Presently Indian NPPs operate more than a year without shutdown. Therefore current injection test method has been retrofiited in some plants and being incorporated in rest of the plants where such deficiencies exist. Newer reactors have finite impulse test systems to continuosly check healthiness of electronic circuits and equipment. The AERB code on design makes this mandatory for new stations.
Apart from on-line testing of the electronic parts of protection systems, the on-line testing of shutdown rods clutch release for a limited drop is demonstrated in 540 Mwe PHWRs.
Non-availability of some systems during testing (eg.:- dousing system in RAPS No. 1 and 2 where two channels are blocked during testing) has been factored into engineered safety feature non-availability calculations/target used for safety analysis.

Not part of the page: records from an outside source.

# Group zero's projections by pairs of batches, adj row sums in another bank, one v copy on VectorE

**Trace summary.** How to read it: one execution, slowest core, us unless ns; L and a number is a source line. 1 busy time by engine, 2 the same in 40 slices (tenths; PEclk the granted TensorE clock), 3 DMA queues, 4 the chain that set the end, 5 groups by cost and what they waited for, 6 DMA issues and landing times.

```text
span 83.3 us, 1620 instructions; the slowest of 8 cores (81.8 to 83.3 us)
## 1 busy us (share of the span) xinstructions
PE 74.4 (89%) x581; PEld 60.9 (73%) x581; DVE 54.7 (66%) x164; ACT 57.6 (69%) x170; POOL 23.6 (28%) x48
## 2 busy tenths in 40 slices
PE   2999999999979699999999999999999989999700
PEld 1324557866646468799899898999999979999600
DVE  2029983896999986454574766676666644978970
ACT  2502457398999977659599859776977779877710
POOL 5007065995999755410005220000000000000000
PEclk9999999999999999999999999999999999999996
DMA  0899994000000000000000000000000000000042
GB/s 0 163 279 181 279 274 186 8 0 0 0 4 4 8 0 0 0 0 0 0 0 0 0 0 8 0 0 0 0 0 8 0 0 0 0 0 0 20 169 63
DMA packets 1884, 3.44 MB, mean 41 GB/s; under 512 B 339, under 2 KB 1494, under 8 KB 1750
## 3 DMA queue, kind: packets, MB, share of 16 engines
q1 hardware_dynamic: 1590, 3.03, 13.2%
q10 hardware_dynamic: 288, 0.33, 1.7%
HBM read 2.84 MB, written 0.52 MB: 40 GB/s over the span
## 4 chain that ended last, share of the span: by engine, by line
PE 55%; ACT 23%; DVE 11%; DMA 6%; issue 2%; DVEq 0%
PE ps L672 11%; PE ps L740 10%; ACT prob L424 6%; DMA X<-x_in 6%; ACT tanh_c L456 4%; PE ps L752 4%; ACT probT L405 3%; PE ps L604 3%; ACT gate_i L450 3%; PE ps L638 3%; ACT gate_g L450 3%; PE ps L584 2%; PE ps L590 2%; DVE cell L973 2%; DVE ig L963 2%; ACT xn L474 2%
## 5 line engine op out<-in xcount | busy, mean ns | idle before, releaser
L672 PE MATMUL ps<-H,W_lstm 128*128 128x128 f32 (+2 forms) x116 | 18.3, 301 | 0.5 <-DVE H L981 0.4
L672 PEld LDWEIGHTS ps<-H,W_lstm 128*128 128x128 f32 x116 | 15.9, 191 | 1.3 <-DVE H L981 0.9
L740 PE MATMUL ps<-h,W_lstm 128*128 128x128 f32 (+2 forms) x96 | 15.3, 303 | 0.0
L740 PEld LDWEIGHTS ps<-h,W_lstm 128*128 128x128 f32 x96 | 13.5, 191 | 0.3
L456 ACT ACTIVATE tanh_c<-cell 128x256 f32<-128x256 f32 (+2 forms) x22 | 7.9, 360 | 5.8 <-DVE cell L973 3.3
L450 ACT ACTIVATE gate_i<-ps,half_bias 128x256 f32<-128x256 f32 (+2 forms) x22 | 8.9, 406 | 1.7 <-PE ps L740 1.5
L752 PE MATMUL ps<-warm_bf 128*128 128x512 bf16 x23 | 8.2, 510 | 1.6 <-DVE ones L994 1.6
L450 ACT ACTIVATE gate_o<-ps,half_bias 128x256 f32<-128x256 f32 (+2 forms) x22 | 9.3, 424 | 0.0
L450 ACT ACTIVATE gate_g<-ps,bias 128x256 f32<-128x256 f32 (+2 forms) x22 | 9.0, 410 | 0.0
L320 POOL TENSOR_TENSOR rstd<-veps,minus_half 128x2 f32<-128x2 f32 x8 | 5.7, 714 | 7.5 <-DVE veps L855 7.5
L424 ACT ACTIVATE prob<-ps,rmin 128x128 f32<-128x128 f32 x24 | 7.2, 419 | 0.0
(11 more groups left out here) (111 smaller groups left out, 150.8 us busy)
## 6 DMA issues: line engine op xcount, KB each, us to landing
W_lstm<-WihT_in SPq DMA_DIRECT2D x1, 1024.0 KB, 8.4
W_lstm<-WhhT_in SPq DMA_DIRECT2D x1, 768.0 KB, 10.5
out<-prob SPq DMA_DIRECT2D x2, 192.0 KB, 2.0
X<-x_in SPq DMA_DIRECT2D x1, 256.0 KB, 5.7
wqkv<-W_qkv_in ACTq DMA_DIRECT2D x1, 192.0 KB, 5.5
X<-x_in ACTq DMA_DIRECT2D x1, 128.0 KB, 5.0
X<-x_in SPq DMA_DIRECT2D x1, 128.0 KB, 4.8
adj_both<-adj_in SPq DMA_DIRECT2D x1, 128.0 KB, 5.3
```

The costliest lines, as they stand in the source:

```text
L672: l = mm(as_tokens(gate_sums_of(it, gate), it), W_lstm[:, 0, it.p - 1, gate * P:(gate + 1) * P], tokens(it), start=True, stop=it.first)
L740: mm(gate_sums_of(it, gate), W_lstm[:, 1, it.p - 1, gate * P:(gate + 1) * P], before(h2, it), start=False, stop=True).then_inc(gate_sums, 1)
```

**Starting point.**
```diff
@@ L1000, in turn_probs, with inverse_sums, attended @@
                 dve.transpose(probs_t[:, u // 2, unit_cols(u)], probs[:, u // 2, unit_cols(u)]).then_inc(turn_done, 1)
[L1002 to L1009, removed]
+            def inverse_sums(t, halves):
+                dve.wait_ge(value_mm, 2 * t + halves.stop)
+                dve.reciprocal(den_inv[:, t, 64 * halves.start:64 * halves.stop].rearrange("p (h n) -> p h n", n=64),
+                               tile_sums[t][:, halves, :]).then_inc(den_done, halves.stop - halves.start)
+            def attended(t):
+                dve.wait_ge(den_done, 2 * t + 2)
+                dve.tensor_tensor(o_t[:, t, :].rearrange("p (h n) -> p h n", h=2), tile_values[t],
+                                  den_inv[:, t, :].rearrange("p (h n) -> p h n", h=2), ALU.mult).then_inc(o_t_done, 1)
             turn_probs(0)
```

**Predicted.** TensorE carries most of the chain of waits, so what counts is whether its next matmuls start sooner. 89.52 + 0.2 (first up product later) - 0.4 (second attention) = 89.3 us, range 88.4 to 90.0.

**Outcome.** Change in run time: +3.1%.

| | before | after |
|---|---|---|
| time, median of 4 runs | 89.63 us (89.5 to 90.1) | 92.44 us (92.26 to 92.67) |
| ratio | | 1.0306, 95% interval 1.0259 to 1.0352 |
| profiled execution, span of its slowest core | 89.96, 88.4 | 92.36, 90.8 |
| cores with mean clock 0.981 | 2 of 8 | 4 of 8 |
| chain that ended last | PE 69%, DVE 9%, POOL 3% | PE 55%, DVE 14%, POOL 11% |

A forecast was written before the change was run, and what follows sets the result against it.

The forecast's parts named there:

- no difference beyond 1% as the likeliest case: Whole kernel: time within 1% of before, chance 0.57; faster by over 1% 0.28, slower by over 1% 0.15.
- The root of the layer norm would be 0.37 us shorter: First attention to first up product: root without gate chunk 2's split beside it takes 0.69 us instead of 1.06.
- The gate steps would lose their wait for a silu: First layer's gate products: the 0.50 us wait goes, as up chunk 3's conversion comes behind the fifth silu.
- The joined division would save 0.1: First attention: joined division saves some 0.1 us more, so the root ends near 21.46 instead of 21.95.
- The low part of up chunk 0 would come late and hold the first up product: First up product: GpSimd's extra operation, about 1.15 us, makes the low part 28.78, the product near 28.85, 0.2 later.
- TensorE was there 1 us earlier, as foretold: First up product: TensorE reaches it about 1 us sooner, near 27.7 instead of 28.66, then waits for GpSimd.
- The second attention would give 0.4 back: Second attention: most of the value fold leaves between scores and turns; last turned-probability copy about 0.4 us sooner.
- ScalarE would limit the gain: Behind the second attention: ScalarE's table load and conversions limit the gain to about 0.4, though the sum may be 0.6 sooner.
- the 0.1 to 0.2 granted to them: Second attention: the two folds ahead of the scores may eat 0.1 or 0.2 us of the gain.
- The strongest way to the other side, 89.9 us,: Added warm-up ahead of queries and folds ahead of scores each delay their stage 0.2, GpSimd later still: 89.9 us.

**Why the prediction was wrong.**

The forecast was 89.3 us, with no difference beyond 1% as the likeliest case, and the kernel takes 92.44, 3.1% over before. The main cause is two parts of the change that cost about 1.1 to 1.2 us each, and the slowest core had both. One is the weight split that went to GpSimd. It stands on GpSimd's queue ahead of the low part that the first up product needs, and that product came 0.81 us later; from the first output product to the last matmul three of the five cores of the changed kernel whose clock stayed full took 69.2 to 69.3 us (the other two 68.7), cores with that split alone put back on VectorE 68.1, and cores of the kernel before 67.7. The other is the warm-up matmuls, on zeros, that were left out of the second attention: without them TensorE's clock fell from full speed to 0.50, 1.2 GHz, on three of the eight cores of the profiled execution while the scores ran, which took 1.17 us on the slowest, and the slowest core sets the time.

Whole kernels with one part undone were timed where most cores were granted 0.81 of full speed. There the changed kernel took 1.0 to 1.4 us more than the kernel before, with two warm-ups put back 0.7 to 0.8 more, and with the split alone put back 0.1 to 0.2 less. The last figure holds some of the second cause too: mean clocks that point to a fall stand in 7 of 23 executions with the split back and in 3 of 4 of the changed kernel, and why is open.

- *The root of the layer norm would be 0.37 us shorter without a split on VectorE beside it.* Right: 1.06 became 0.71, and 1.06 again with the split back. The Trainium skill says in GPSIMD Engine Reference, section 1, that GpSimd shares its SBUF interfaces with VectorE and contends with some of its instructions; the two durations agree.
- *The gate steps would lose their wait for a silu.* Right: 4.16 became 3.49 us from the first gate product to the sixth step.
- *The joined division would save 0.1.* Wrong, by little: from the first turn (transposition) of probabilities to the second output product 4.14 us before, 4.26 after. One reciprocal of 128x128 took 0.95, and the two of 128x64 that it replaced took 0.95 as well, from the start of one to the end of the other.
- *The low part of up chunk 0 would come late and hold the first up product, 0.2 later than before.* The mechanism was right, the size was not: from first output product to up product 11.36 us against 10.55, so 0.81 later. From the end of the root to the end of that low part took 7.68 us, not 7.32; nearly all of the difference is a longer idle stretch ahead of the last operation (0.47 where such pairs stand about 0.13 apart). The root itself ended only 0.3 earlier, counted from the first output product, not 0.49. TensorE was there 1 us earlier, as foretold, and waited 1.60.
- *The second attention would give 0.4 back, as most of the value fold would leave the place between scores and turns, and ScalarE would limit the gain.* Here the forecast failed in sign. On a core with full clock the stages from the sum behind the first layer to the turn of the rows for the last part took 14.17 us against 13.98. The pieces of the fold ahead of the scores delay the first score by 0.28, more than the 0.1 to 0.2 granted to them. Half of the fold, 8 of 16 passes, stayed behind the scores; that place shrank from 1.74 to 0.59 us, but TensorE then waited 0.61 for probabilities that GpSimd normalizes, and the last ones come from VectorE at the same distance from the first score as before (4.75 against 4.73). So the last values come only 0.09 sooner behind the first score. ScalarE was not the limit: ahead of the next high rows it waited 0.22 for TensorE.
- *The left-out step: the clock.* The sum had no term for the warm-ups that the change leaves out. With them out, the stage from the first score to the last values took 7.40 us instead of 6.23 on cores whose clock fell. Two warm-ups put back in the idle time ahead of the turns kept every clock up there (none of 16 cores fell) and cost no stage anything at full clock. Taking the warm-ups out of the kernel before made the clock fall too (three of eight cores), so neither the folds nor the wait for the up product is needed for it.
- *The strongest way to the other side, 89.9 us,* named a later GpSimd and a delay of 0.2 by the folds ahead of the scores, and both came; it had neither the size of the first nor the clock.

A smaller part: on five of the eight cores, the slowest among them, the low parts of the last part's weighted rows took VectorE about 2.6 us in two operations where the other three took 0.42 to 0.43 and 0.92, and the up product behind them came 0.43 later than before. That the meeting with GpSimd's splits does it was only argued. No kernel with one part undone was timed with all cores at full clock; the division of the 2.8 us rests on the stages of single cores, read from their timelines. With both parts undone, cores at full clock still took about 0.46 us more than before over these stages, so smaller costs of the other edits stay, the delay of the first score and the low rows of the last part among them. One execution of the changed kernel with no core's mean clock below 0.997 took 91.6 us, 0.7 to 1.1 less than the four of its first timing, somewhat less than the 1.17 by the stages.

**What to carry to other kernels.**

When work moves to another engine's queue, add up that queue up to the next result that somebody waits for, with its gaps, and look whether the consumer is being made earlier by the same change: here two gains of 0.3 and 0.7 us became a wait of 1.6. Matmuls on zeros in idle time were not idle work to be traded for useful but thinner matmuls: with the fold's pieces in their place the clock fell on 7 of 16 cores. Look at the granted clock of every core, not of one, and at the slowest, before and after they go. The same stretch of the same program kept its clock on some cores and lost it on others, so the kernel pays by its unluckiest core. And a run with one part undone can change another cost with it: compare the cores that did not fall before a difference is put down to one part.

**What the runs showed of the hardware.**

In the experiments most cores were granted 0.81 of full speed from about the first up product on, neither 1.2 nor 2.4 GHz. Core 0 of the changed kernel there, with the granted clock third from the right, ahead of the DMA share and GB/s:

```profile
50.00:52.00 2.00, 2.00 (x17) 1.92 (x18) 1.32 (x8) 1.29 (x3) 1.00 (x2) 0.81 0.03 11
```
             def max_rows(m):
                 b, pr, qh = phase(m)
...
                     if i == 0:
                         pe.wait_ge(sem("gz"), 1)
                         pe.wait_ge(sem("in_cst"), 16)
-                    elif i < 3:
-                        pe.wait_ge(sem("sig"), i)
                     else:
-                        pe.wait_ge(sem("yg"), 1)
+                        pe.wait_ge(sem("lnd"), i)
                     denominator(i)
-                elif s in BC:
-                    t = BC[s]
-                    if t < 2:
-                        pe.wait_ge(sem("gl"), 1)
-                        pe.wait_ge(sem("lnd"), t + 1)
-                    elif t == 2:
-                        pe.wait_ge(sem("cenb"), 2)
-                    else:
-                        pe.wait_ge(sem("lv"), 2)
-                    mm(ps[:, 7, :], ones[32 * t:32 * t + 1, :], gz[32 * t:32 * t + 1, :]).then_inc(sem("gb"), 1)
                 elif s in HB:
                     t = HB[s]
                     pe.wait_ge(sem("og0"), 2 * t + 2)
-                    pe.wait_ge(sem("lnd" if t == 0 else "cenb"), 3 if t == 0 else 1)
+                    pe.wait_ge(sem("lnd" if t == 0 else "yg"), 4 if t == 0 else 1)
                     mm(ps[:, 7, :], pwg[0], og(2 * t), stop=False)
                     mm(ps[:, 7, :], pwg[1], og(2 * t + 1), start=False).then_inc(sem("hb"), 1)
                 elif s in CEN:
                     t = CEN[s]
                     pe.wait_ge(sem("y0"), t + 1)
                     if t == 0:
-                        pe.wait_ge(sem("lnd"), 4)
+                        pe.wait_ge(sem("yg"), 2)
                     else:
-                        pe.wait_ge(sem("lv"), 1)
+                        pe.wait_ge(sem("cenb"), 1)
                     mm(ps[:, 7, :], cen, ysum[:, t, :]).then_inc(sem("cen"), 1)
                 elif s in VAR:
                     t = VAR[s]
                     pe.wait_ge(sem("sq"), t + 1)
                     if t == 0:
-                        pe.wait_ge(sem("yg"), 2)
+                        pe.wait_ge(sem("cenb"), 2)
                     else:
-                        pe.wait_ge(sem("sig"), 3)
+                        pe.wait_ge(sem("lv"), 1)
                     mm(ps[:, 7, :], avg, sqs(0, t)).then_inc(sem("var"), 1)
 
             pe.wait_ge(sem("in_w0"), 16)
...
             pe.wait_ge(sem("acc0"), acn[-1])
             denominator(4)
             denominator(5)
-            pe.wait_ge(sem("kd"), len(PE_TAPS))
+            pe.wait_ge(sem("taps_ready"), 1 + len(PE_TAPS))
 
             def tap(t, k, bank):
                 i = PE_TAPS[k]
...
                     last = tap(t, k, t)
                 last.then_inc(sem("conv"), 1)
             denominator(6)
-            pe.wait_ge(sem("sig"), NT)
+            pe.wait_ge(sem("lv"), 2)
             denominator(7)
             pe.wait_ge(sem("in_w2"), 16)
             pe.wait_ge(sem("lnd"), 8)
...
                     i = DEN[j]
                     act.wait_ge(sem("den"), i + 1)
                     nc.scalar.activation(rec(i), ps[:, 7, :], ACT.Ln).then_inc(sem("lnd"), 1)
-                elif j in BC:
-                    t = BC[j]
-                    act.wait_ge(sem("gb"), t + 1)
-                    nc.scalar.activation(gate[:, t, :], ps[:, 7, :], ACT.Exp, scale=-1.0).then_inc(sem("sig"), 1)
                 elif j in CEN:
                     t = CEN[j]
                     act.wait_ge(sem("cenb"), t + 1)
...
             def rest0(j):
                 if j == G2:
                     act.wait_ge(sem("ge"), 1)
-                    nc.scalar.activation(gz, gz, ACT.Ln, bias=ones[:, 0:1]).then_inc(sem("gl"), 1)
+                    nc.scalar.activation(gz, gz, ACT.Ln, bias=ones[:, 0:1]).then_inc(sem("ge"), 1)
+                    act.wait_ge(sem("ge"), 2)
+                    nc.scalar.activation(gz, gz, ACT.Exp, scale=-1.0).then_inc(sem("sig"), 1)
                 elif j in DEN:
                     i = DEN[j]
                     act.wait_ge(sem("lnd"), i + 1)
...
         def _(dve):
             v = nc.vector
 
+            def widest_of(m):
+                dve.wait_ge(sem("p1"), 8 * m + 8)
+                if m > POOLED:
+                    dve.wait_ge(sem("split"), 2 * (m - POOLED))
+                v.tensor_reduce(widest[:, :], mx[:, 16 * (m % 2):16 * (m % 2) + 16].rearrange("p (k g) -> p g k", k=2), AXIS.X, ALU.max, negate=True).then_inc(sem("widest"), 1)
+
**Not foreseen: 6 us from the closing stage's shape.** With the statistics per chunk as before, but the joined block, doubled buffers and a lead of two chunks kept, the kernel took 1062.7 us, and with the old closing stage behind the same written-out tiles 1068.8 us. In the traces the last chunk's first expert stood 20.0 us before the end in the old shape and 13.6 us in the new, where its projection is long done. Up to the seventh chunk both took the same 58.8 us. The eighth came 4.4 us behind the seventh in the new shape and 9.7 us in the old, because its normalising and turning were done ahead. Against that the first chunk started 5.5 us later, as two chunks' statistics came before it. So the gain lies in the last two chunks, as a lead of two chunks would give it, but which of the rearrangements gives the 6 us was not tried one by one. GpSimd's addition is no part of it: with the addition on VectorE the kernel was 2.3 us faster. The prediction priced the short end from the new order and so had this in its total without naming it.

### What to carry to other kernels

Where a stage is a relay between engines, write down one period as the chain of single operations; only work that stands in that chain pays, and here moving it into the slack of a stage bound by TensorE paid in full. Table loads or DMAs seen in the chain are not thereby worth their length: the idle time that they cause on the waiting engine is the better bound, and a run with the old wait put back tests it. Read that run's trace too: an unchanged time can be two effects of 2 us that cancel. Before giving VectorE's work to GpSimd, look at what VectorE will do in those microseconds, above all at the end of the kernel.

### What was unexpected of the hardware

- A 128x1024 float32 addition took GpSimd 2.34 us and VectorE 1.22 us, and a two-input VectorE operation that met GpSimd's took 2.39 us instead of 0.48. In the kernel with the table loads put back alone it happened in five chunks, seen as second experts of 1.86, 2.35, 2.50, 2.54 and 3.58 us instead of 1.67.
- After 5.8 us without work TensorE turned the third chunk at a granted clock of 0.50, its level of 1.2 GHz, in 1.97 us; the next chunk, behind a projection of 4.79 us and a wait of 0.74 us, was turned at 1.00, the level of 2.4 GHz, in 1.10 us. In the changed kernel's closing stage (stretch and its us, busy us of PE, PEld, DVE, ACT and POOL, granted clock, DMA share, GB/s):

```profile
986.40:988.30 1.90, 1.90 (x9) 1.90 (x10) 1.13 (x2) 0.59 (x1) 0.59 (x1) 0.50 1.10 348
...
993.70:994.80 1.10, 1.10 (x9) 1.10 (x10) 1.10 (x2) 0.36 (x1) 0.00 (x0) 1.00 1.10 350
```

Continuous efforts have been put to avoid errors during manual testing. These include better check lists, different colour check lists for each channel, introducing testing by electronic injection circuits upto detector and the whole circuit during outages, etc.
Korea, Republic of
On-line testability of protection systems is demonstrated "Operable" by the performance of the surveillance test periodically, which is described on the technical specification to satisfy the safety reliability targets. Licensee should report that the failure related to shutdown system occurred.
Romania
This operability is being checked as part of the self assessment program to review the operational feedback system for all the plant systems/components, including the protection systems. The necessity of testability of the systems (i.e the list of these systems) was based on the requirements from Safety Classification Lists and on the results from the probabilistic analyses (review of reliability analyses, safety design matrices and PSA level 1 various versions). It is expected to get new confirmations as part of the new PSA level 1 developed this time for unit 1 as licensing conditions, in the Periodical Safety Review Program.
However there is no event encountered so far by Licensee and / or emerging problem related to this topic to justify its definition a Generic Safety Issue.
ADDITIONAL SOURCES:
• PSA level 1 Cernavoda NPP unit 1, results as included in the reports to IPERS mission in 1995.
• PSA level 1 Cernavoda NPP unit 1, results as included in the reports to IPERS mission in 1995.